Core Concepts
This work proposes a taxonomy of downstream tasks that capture how researchers and practitioners have been leveraging prompts to utilize the emergent capabilities of Large Language Models (LLMs) for software testing, verification, and related problems.
Abstract
The paper investigates how software testing and verification research communities have been using prompts to leverage the capabilities of Large Language Models (LLMs). The authors first validate whether the concept of "downstream tasks" is adequate to convey the blueprint of prompt-based solutions. They then develop a novel taxonomy of downstream tasks to identify patterns and commonalities in a varied spectrum of Software Engineering problems, including testing, fuzzing, debugging, vulnerability detection, static analysis, and program verification.
The taxonomy is organized hierarchically, with top-level categories capturing different high-level conceptual operations, such as Generative, Evaluative, Extractive, Abstractive, Executive, and Consultative tasks. These categories are further divided into more specific task families based on the type of software artifacts being processed and the nature of the operations performed.
The authors provide detailed tables that summarize the downstream tasks elicited by prompts in various LLM-enabled approaches for software testing, fuzzing, debugging, vulnerability detection, static analysis, and program verification. These tables describe the input-output relationships of the tasks, as well as the integration and orchestration of the LLM components within the overall approach.
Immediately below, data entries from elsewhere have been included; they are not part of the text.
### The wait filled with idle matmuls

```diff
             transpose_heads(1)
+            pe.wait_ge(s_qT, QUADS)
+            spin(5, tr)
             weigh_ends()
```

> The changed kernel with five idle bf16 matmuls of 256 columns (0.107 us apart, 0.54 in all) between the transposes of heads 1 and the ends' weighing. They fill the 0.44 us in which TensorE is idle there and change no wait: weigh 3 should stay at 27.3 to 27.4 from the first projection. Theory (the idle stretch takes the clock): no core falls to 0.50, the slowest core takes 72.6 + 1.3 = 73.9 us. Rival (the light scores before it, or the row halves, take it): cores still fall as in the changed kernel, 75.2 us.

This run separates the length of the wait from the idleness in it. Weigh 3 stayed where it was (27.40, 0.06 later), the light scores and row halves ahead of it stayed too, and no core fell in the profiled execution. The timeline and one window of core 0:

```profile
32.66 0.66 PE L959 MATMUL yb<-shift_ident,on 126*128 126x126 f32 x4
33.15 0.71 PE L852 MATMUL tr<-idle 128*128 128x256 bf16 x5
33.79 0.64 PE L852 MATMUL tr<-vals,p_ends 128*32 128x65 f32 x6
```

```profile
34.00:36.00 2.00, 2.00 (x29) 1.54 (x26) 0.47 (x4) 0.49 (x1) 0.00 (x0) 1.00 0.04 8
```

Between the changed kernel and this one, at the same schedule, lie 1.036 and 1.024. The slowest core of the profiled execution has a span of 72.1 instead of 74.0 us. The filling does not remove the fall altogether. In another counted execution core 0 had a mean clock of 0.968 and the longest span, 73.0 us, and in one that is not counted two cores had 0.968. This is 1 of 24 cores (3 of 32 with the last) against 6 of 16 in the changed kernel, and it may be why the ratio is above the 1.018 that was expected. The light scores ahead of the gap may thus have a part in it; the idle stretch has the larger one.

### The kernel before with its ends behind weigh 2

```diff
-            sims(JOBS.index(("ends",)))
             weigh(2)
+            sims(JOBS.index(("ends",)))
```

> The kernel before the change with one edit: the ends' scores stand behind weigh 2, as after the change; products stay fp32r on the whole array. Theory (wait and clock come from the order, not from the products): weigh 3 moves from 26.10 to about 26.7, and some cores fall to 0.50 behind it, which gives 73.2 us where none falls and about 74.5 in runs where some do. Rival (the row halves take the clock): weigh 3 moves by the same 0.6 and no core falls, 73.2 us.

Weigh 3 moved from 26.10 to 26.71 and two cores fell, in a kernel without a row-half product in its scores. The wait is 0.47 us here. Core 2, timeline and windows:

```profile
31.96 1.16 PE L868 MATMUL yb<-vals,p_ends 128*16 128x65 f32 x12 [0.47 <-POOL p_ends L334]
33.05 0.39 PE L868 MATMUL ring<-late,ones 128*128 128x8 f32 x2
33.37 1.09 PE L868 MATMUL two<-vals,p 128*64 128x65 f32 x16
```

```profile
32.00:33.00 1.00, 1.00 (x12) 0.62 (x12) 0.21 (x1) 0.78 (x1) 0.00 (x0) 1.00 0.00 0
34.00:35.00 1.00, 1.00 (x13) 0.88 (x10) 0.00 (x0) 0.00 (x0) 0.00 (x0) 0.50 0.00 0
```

The proposed taxonomy helps identify patterns, trends, and unexplored areas in the use of LLMs for software engineering problems. It also provides a framework for discussing design patterns of LLM-enabled approaches, characteristics of task families, and opportunities for future research and development.
Stats
"Prompting has become one of the main approaches to leverage emergent capabilities of Large Language Models [Brown et al. NeurIPS 2020, Wei et al. TMLR 2022, Wei et al. NeurIPS 2022]."
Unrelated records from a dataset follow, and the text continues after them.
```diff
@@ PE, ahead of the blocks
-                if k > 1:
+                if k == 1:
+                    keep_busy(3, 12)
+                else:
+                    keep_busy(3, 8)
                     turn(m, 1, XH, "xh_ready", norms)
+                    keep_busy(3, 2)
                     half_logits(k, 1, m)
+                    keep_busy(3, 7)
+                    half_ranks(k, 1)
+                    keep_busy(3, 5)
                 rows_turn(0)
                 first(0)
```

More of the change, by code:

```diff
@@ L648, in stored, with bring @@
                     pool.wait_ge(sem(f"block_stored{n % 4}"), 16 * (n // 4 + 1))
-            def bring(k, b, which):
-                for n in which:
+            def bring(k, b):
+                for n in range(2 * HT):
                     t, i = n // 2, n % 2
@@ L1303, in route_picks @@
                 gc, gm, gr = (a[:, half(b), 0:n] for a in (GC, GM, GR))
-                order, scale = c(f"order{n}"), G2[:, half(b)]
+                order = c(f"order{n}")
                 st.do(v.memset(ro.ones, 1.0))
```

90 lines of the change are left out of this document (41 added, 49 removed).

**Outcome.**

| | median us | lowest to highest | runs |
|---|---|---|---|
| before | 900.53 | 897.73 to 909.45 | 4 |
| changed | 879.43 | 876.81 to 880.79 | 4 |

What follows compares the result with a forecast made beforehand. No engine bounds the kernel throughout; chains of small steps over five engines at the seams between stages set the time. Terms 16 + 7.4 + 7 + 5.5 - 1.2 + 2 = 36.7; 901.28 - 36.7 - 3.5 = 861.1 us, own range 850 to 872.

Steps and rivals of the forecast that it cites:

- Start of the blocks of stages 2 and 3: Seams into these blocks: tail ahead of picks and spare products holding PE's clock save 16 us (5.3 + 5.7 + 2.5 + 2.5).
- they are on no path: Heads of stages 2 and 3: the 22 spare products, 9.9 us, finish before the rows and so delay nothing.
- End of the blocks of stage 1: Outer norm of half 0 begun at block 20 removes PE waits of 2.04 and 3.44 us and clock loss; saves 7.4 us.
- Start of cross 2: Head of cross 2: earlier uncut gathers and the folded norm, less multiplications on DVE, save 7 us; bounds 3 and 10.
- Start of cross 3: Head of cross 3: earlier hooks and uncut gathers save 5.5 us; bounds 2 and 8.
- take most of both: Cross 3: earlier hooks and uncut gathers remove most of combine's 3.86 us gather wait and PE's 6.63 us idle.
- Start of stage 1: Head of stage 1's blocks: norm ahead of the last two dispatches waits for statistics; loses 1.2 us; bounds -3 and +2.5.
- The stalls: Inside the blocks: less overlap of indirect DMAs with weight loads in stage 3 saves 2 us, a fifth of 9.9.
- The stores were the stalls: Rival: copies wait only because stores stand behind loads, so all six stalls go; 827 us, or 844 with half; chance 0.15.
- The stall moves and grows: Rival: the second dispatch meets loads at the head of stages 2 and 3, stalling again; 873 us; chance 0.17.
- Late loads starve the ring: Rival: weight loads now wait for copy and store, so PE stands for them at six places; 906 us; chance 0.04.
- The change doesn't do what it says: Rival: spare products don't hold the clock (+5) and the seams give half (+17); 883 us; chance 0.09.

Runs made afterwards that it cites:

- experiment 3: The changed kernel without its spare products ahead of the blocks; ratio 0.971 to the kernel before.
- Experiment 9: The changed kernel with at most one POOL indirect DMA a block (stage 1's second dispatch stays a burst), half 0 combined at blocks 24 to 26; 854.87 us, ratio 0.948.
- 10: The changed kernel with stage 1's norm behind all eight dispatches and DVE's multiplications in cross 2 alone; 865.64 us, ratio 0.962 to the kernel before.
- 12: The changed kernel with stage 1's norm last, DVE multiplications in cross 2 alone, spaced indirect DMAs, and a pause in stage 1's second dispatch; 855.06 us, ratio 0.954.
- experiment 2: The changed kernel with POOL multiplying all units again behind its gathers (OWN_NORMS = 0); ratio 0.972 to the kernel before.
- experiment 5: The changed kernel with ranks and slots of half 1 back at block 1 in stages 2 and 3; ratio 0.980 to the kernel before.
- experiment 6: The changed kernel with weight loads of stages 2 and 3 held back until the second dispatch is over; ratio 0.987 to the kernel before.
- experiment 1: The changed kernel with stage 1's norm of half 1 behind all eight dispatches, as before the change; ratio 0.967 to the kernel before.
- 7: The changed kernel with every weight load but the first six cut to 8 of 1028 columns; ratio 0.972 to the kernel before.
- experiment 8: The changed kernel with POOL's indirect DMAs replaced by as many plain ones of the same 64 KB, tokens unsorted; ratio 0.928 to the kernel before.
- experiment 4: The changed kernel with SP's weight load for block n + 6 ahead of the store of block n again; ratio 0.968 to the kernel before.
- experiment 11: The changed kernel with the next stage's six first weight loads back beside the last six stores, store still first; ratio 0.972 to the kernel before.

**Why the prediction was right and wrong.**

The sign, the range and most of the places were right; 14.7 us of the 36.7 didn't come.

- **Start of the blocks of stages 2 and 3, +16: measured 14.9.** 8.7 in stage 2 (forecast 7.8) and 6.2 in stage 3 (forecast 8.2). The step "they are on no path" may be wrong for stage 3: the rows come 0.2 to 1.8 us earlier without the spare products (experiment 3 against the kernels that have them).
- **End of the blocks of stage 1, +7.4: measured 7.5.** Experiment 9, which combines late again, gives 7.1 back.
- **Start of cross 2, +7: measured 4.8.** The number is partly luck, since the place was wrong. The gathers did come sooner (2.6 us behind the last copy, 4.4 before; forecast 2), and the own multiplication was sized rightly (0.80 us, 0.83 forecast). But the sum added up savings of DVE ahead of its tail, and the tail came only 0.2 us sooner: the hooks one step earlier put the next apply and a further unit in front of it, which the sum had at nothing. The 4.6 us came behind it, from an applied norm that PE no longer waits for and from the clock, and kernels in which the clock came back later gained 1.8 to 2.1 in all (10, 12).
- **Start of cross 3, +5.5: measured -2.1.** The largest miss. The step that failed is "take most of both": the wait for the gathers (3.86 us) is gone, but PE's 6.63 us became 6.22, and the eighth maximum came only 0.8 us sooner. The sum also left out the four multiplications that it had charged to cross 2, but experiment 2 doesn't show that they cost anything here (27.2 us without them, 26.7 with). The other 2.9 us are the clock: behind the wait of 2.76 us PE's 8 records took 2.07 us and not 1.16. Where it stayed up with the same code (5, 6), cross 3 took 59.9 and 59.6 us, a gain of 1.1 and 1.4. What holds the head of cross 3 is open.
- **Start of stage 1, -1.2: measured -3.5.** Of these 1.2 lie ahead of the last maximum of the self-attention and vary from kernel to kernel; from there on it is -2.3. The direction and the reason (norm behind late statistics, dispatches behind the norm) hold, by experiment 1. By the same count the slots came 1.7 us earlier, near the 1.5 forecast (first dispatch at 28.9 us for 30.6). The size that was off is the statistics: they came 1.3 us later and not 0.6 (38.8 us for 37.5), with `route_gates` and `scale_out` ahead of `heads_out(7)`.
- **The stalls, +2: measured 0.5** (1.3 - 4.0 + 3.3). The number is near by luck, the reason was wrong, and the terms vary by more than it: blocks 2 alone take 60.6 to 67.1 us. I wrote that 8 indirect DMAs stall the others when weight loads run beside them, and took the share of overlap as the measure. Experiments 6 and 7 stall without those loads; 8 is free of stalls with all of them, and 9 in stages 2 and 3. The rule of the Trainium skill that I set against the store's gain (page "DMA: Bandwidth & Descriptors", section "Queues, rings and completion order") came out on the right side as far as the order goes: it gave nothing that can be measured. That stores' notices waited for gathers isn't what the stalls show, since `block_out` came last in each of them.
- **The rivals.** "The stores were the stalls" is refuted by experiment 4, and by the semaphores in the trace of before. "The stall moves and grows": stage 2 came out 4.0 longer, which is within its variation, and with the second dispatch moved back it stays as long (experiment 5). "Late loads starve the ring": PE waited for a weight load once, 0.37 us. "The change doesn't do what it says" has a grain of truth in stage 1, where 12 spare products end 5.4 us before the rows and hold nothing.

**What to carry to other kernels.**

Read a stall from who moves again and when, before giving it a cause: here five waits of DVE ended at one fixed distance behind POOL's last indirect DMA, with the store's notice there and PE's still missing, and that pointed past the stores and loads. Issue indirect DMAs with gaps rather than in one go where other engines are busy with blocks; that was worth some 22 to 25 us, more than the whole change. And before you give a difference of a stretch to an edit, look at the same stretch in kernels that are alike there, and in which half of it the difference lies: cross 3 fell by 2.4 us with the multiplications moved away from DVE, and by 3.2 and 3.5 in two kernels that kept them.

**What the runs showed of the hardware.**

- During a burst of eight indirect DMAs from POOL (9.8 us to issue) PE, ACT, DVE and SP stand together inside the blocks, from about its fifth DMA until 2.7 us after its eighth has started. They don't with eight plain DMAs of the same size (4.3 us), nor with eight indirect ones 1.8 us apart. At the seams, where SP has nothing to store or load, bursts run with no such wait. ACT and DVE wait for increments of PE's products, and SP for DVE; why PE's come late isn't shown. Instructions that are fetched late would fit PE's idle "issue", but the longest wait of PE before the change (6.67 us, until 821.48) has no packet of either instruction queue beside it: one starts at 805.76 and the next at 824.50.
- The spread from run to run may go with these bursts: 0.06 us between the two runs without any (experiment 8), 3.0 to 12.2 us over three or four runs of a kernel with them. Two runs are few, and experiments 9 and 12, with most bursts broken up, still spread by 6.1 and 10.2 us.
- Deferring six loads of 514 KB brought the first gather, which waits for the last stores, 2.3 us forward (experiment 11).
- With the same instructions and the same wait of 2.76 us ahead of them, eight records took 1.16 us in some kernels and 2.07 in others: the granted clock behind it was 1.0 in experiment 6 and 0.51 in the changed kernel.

"We were able to recover from the 80 reported papers their downstream tasks and present them homogeneously no matter how sophisticated the underlying probabilistic program is."
"Identified downstream tasks end up being rich in terms nature and functional features and, to the best of our knowledge, some of them were not previously identified in existing taxonomies."
Quotes
"Taxonomies may result in rigid concepts that do not favour the use of versatility of concrete concepts and phenomena like, in this case, inference elicited by prompts. However, we believe abstract organization is worth its risks: one could see patterns, trends, unexplored spots, and a way to recognize when one is in front of a 'brand new specimen' or category of things."
"Even in the case were fine-tuned neural paradigms were already in place (e.g., vulnerability detection), there is an apparent gap between expected LLMs proficiency and the nature of problems and 'classical' solutions (and, thus, one would expect ingenious LLM-enabled solutions)."